Dans l’après-coup de mes massages tantriques, je vous propose en général de verbaliser ce que vous avez vécu pendant le massage.
Il y a une chose qui revient régulièrement : la frustration. Frustration de ne pas pouvoir me toucher, de ne pas pouvoir « donner », de ne pas pouvoir « rendre » les caresses.
Et j’ai envie de te parler de cela aujourd’hui.
Et de te proposer une réflexion sur le sujet.
Quand un client me dit cela, à l’intérieur de moi il y a une forme de tristesse. Je me dis que tu te sens redevable, que tu ne peux pas recevoir parce que cela crée une dette. Ça c’est la première chose.
La deuxième, c’est que j’entraperçois comme être dans la réception demande de lâcher l’action, lâcher le « vouloir ». Être en réception, c’est faire confiance. Et c’est accepter, aussi, de donner le pouvoir à l’autre.
Car oui, quand je te masse, j’ai le pouvoir d’une certaine manière.
Le pouvoir de te faire du bien.
Le pouvoir de toucher ton corps comme j’en ai envie sur le moment.
Cela implique un risque, réel. Le risque que j’abuse de ce pouvoir.
Et prendre ce risque, avec une inconnue, c’est difficile.
Oh bien sûr, la plupart d’entre vous me direz que « non, pas du tout, je n’ai pas peur ».
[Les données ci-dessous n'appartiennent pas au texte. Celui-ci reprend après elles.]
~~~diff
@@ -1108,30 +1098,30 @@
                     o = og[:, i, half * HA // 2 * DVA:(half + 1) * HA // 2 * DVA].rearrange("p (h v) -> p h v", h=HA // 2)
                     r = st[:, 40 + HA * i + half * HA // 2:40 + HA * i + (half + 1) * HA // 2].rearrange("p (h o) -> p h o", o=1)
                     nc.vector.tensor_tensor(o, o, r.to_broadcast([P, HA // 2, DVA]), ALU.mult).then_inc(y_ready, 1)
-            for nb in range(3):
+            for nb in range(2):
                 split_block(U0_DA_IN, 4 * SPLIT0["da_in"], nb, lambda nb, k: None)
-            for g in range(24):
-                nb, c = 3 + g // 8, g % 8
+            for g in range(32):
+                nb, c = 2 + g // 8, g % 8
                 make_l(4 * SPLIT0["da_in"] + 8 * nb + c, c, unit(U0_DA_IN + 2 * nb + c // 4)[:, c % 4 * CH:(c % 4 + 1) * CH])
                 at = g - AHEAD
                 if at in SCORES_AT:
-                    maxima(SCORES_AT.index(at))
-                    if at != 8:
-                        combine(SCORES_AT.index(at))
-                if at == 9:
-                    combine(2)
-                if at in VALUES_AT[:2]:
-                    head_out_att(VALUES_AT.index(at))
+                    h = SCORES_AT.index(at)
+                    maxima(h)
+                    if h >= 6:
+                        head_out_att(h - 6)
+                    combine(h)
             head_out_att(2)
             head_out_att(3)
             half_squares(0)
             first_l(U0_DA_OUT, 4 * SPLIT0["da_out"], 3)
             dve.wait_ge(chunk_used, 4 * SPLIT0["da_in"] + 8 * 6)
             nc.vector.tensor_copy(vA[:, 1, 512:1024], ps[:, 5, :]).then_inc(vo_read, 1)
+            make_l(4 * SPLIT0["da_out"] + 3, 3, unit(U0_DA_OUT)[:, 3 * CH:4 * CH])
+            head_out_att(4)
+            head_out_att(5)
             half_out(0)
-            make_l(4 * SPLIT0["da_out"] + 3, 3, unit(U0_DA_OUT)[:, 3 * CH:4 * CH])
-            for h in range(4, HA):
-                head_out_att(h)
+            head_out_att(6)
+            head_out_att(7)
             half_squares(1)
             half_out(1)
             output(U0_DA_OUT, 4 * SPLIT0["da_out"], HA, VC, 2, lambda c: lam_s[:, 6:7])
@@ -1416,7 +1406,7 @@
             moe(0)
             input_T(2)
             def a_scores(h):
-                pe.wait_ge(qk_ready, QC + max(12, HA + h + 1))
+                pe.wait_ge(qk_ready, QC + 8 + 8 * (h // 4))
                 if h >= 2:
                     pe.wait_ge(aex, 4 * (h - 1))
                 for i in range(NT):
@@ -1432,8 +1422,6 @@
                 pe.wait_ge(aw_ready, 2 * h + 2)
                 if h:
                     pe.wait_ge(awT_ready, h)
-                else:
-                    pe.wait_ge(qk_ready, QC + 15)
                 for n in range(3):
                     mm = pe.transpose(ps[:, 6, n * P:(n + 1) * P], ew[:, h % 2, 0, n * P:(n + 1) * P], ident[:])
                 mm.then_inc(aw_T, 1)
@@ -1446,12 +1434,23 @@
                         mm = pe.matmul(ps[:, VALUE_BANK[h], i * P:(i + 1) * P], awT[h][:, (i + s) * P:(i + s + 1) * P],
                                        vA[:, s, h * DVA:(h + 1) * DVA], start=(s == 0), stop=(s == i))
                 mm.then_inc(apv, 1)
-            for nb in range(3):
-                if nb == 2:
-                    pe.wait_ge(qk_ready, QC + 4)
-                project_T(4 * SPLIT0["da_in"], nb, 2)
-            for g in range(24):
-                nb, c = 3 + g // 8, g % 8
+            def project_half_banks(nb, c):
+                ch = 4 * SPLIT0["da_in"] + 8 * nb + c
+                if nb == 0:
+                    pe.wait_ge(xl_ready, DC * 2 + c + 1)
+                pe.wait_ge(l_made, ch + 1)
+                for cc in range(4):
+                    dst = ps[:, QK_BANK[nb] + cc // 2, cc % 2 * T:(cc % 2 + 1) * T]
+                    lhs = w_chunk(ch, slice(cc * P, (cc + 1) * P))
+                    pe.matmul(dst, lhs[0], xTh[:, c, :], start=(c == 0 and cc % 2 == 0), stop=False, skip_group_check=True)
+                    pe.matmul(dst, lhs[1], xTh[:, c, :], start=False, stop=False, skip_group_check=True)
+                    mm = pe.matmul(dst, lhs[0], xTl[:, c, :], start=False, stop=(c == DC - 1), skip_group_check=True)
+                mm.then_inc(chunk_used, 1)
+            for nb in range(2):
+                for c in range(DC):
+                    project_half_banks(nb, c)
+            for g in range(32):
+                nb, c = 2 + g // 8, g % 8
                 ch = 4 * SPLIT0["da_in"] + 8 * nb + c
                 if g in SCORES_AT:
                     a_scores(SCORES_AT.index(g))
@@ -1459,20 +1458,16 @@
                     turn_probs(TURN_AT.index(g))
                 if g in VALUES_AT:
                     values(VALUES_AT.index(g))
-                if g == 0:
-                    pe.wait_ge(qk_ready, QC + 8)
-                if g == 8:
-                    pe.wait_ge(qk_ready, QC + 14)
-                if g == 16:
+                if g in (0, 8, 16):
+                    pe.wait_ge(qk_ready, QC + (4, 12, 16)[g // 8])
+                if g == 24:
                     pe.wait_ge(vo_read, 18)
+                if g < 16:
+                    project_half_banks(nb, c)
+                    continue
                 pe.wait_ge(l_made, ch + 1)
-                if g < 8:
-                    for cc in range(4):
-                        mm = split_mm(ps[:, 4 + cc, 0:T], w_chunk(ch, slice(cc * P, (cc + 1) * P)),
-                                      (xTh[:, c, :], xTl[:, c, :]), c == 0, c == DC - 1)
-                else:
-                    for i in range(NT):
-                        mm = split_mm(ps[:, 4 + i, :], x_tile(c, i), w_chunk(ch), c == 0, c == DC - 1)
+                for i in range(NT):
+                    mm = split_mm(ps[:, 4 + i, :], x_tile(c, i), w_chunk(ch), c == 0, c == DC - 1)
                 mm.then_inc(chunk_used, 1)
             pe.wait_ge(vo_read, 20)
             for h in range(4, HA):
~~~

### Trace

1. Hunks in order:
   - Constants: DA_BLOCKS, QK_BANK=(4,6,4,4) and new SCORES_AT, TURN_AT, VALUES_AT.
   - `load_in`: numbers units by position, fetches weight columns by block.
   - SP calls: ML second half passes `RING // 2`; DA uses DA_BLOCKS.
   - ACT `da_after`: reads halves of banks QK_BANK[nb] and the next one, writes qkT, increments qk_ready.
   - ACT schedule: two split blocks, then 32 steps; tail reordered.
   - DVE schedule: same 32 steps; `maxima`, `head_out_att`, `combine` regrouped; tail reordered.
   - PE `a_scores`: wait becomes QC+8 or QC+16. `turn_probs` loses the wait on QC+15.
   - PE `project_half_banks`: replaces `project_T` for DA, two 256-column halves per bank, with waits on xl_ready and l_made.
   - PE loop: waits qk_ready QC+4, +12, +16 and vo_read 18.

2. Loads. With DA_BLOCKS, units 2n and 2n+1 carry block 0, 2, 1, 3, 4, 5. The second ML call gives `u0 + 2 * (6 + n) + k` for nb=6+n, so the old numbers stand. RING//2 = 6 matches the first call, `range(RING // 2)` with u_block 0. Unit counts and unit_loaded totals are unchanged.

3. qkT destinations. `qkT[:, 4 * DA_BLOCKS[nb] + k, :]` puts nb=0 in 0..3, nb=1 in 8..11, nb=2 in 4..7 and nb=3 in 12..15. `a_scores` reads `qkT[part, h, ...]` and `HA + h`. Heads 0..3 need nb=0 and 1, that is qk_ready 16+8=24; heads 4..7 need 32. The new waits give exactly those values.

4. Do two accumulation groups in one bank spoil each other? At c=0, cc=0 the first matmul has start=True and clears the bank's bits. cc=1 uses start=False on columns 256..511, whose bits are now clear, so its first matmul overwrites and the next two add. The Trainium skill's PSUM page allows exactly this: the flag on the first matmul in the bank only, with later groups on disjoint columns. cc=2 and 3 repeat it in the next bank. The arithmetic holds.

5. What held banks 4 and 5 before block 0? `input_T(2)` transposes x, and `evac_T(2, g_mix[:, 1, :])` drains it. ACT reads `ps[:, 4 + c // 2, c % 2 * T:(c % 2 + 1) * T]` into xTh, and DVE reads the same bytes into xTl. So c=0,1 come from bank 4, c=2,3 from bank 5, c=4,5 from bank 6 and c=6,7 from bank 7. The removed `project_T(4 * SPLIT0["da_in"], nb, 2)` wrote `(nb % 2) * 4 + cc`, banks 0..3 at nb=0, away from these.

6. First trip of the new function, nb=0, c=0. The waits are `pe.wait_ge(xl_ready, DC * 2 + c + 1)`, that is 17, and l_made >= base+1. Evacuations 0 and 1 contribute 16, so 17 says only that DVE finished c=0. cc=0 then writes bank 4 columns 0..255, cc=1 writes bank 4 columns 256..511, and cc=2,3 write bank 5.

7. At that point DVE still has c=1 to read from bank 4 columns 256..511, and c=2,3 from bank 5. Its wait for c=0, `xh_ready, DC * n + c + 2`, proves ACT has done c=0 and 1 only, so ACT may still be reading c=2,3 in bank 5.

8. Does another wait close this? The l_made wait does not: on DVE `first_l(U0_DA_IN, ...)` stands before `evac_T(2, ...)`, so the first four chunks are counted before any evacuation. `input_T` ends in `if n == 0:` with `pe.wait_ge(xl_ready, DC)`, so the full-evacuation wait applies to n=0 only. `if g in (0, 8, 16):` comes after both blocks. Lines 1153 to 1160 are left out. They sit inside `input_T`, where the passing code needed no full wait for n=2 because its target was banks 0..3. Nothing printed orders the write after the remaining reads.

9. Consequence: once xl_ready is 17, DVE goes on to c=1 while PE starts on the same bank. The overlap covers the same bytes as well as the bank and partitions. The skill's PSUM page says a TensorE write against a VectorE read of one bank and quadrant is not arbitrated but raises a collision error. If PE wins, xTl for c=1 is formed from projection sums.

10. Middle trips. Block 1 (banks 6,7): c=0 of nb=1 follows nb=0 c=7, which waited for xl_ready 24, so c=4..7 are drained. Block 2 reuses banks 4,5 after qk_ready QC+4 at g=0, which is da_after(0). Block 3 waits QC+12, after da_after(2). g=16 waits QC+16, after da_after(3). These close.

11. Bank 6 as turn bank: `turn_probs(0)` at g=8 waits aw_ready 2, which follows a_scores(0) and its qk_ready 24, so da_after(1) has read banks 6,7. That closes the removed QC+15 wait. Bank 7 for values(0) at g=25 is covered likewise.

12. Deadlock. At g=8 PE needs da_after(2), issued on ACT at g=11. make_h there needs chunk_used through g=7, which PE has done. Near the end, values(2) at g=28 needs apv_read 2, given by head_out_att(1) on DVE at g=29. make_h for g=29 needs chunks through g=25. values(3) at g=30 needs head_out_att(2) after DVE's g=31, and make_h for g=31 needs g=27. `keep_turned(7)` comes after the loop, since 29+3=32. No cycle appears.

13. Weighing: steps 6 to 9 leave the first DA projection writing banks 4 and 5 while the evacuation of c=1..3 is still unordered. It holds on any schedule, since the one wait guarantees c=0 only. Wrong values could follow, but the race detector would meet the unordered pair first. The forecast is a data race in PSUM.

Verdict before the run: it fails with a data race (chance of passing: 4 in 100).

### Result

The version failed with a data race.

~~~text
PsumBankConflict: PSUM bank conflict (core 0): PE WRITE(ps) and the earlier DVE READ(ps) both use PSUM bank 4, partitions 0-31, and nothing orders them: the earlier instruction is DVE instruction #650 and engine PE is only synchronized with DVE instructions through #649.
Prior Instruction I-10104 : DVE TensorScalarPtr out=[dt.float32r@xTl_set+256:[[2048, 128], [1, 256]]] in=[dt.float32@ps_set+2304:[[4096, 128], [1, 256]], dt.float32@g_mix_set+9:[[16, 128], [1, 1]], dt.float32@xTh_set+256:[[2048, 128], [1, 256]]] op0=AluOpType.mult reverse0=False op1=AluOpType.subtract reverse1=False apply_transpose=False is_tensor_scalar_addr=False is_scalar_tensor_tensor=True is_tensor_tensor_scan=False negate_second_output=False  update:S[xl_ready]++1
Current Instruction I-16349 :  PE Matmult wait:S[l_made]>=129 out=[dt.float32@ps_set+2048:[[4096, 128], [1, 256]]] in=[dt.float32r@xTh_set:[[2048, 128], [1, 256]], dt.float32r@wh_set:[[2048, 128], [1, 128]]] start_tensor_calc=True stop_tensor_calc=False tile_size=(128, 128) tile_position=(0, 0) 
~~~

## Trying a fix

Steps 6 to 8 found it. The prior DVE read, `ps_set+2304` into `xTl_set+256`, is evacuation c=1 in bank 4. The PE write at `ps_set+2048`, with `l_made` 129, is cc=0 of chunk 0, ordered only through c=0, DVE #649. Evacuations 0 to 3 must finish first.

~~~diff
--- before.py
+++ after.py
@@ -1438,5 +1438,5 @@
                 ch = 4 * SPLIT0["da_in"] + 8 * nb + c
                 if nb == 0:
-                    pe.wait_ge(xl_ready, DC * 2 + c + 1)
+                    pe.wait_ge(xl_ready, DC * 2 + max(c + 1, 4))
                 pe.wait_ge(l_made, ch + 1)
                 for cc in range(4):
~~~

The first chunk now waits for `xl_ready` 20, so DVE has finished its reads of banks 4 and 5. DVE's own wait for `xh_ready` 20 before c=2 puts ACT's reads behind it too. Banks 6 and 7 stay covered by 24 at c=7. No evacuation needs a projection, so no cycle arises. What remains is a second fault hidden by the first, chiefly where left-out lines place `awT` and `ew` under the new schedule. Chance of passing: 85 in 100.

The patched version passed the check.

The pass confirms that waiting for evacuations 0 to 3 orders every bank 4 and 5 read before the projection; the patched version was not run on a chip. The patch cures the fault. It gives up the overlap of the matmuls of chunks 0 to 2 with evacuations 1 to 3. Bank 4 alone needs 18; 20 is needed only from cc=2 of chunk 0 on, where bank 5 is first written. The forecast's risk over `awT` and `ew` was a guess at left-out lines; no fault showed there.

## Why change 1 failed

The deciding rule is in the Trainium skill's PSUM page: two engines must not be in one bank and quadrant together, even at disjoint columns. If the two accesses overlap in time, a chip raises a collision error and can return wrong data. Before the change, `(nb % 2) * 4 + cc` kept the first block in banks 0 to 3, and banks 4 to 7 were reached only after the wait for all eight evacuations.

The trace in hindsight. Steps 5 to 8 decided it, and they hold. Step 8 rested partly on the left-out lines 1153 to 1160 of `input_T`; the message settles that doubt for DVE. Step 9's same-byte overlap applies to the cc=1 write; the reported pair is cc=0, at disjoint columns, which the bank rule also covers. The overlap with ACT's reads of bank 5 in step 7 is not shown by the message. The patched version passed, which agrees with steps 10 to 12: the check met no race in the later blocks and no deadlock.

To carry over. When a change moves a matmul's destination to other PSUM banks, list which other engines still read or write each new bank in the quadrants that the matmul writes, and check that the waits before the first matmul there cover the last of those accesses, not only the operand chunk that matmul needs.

Être un homme, c’est mettre la peur sous le tapis, alors je n’attends pas forcément de toi que tu reconnaisses que tu as peur.
Mais avant d’être sur la défensive, prends le temps de sentir : comment c’est d’imaginer qu’une autre personne, moi en tant que masseuse, je peux faire tout ce que je veux avec ton corps ? Mets de côté les fantasmes porno, car il ne s’agit pas de cela. Respire, ferme les yeux, et laisse-toi sentir.
Tu es là, nu, vulnérable.
J’utilise mon corps entier pour masser le tien. Et tu es pieds et poings liés, tu ne peux pas bouger.
Que ressens-tu ? Du calme ? Ou au contraire, un peu d’angoisse ? De la frustration de ne pas pouvoir bouger ? Envie de fuir ? Du soulagement ? Autre chose encore ?
Bien évidemment, quand tu viens me voir pour un massage, tu es libre de tes mouvements. Mais dis-toi que la sensation peut être assez proche de cela. Cela s’appelle « être vulnérable », être « sans défense ».
C’est ce que propose le massage tantrique, lâcher les défenses, accepter de recevoir.
Me faire confiance, certes, mais te faire confiance aussi à toi-même.
Grandir en étant un garçon, c’est apprendre que pour être masculin, il faut rejeter la vulnérabilité. Rejeter la passivité. Agir plutôt que contempler. Crier plutôt que pleurer. Attaquer plutôt que vivre ses émotions.
Mais ceci est un mensonge.
On peut être un homme et se laisser traverser par toutes les émotions humaines, y compris la peur. On peut être un homme et embrasser sa vulnérabilité. Le courage, c’est avoir peur et être là malgré tout.
Dans le massage tantrique, on peut avoir peur de se rencontrer soi, parce que lâcher-prise, quand on a pas l’habitude, c’est être face à soi-même, et ça fait peur.
Lâcher-prise quand on a pas l’habitude, et peu d’hommes en ont l’habitude, c’est nouveau, c’est une sensation inconnue. Et l’inconnu, eh bien ça fait peur. A tous les humains sans exception, et être un homme aussi viril soit-il, ne protégera jamais de la peur.
Et ce lâcher-prise, cette vulnérabilité, c’est lorsqu’on l’accepte que des portes nouvelles s’ouvrent dans la sexualité. Des portes de connexion, de douceur, d’intensité, mais une intensité qui n’a rien à voir avec l’intensité du porno auquel tu es habitué. C’est à la fois rien d’extraordinaire, car il n’y a rien de spectaculaire dans le lâcher-prise, et à la fois je crois que cela nourrit l’âme bien plus que la plus sauvage des levrettes. Et c’est cool la levrette, il ne s’agit pas de dénigrer une chose pour en promouvoir une autre. Mais la levrette, c’est plus commun, tu peux y avoir accès très facilement. Le lâcher-prise et la vulnérabilité sont moins accessibles dans notre monde. Cela demande un cadre, de la sécurité, et du temps.